Task prompt ::
Give back exactly the lines of the material below that start at the line containing "- k=7 (b=7, cb=3): fills" and end at the line containing "- k=6 (b=7, cb=2): fills", and no others.

Content starts

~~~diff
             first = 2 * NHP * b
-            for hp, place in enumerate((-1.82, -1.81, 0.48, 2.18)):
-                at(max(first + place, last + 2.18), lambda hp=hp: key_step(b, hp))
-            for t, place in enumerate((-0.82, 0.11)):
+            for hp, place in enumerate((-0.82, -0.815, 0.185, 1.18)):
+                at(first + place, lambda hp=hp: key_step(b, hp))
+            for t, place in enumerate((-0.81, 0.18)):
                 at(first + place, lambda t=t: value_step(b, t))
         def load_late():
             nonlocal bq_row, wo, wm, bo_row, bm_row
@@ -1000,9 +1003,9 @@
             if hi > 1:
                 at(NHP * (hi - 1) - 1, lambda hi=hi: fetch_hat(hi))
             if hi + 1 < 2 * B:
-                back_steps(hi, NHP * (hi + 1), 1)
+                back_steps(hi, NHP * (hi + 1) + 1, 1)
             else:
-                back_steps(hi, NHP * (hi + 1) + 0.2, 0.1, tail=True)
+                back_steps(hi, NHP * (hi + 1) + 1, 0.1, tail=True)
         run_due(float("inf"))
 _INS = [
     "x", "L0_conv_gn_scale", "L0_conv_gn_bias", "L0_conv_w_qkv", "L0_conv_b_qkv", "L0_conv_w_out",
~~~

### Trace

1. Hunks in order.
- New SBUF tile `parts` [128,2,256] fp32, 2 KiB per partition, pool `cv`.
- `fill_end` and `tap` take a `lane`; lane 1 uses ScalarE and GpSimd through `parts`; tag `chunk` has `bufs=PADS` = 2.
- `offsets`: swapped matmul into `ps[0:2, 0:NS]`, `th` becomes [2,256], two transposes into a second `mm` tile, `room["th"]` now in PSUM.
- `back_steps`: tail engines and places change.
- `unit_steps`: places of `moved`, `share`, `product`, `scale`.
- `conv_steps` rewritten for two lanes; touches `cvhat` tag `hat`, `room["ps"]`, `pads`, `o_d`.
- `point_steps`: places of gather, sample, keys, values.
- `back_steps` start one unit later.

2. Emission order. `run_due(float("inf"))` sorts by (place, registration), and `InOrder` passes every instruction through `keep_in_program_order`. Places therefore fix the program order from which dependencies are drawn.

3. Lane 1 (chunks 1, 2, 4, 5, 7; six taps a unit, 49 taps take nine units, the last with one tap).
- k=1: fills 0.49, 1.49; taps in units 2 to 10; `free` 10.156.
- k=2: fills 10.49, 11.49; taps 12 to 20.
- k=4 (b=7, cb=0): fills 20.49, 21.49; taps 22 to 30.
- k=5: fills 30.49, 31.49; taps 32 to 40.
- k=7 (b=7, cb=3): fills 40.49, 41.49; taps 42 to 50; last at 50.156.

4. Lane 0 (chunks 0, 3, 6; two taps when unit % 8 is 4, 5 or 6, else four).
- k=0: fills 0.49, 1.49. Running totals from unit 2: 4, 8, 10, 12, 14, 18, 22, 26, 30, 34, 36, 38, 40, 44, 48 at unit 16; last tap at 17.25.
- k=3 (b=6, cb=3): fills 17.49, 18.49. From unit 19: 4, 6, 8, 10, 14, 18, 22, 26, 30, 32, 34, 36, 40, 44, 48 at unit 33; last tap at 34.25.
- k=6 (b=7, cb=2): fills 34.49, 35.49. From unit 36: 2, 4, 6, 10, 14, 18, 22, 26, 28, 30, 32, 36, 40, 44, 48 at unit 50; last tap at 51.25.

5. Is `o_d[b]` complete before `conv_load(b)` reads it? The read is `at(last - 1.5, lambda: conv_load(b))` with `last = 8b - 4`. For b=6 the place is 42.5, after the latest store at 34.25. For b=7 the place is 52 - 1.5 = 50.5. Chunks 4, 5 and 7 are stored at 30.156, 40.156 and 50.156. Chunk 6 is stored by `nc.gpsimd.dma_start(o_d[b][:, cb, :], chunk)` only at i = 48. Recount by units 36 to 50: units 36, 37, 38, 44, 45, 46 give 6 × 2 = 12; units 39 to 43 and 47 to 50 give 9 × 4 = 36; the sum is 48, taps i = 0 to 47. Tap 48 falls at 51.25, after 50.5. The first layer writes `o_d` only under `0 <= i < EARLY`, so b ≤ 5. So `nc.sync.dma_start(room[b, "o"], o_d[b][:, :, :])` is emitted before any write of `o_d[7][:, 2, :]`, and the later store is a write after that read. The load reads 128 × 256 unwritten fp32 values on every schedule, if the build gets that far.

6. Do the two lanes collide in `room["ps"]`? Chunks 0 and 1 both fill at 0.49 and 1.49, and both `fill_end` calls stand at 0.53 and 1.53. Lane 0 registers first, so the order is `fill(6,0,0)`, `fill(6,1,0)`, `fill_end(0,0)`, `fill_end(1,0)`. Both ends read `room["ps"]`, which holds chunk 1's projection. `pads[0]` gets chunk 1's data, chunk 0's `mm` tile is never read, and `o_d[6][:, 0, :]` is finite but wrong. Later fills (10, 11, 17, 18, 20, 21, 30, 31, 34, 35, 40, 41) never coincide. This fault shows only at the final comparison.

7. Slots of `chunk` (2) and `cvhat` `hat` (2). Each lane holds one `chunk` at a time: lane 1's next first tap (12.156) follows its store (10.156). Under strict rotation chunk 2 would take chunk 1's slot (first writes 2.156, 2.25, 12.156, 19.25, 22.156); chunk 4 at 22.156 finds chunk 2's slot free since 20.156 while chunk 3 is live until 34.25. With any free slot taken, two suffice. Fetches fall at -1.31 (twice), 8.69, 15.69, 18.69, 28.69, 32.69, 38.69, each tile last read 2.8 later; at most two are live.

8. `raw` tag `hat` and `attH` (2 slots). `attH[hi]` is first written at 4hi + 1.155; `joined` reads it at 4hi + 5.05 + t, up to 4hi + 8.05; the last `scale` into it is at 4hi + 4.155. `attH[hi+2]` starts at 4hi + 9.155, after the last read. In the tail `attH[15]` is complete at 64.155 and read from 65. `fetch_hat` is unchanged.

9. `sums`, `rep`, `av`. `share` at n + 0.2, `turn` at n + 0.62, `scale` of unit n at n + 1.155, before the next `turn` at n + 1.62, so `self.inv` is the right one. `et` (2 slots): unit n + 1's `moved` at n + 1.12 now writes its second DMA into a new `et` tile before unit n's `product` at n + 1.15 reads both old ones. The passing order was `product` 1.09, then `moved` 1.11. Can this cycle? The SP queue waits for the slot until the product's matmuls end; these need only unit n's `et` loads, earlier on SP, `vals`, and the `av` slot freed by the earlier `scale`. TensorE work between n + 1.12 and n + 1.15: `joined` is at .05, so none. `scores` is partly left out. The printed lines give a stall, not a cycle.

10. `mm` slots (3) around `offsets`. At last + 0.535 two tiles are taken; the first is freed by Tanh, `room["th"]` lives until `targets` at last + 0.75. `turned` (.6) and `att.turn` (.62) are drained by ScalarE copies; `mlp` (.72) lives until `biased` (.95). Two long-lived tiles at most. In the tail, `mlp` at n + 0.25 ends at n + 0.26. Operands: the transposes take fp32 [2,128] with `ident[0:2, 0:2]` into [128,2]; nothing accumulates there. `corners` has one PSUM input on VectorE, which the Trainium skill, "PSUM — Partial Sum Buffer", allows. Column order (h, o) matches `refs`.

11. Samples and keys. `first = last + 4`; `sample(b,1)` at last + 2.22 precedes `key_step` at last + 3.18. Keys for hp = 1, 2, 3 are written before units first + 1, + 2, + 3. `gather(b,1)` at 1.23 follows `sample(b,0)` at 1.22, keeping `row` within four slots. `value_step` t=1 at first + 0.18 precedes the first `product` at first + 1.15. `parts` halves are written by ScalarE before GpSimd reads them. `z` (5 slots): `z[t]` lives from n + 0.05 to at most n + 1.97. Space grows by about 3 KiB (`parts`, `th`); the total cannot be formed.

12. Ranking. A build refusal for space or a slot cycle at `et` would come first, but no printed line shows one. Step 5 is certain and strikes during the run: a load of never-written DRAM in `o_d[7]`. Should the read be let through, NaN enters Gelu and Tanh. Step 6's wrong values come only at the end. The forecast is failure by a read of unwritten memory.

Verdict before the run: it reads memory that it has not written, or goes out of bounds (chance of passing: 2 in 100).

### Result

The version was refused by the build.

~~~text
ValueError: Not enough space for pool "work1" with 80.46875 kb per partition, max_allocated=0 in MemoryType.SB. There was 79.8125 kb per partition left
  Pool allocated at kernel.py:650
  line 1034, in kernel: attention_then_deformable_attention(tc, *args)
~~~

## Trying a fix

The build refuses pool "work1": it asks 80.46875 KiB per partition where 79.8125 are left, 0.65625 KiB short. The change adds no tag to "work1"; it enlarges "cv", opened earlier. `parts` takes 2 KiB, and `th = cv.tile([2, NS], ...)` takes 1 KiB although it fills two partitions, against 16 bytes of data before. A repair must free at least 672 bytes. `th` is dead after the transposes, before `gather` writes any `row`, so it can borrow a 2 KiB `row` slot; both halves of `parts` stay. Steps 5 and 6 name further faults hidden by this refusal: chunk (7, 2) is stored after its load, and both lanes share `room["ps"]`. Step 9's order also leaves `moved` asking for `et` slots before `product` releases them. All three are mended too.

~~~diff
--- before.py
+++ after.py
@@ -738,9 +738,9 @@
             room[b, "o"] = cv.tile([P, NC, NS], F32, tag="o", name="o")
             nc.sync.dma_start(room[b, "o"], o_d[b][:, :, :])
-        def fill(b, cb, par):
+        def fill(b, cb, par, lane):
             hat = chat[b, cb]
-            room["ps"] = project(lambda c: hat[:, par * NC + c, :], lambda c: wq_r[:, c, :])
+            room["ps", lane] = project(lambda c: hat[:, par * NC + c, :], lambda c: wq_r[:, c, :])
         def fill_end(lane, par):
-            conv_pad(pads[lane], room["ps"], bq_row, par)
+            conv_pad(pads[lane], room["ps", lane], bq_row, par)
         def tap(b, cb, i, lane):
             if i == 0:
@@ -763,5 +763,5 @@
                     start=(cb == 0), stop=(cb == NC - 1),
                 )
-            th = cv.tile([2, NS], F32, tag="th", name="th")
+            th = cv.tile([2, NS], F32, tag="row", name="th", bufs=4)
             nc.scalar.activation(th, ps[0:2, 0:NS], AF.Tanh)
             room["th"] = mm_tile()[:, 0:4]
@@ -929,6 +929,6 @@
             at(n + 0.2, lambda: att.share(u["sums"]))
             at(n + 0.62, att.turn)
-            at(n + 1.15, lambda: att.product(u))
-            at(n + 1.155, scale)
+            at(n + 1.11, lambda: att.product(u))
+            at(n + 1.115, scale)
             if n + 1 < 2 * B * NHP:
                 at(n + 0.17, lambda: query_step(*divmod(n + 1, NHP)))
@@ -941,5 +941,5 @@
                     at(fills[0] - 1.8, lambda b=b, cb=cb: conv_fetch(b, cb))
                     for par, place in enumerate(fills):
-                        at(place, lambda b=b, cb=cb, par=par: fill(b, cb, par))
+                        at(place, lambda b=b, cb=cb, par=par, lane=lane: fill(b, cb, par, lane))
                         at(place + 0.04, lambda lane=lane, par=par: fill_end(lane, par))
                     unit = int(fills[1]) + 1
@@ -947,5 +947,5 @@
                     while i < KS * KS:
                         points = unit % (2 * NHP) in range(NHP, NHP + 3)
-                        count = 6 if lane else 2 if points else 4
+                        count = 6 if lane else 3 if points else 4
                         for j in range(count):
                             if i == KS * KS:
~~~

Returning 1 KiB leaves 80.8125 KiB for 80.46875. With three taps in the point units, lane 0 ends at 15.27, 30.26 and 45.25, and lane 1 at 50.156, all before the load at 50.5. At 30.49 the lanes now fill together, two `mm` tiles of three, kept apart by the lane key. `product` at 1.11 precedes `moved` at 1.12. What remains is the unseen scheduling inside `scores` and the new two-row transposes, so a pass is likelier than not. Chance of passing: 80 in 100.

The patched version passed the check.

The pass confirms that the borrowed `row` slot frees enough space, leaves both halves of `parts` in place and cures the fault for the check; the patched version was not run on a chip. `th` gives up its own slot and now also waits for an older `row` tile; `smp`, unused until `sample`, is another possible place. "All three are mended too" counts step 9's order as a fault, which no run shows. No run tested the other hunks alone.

Content ends

Your response ::
- k=7 (b=7, cb=3): fills 40.49, 41.49; taps 42 to 50; last at 50.156.

4. Lane 0 (chunks 0, 3, 6; two taps when unit % 8 is 4, 5 or 6, else four).
- k=0: fills 0.49, 1.49. Running totals from unit 2: 4, 8, 10, 12, 14, 18, 22, 26, 30, 34, 36, 38, 40, 44, 48 at unit 16; last tap at 17.25.
- k=3 (b=6, cb=3): fills 17.49, 18.49. From unit 19: 4, 6, 8, 10, 14, 18, 22, 26, 30, 32, 34, 36, 40, 44, 48 at unit 33; last tap at 34.25.
- k=6 (b=7, cb=2): fills 34.49, 35.49. From unit 36: 2, 4, 6, 10, 14, 18, 22, 26, 28, 30, 32, 36, 40, 44, 48 at unit 50; last tap at 51.25.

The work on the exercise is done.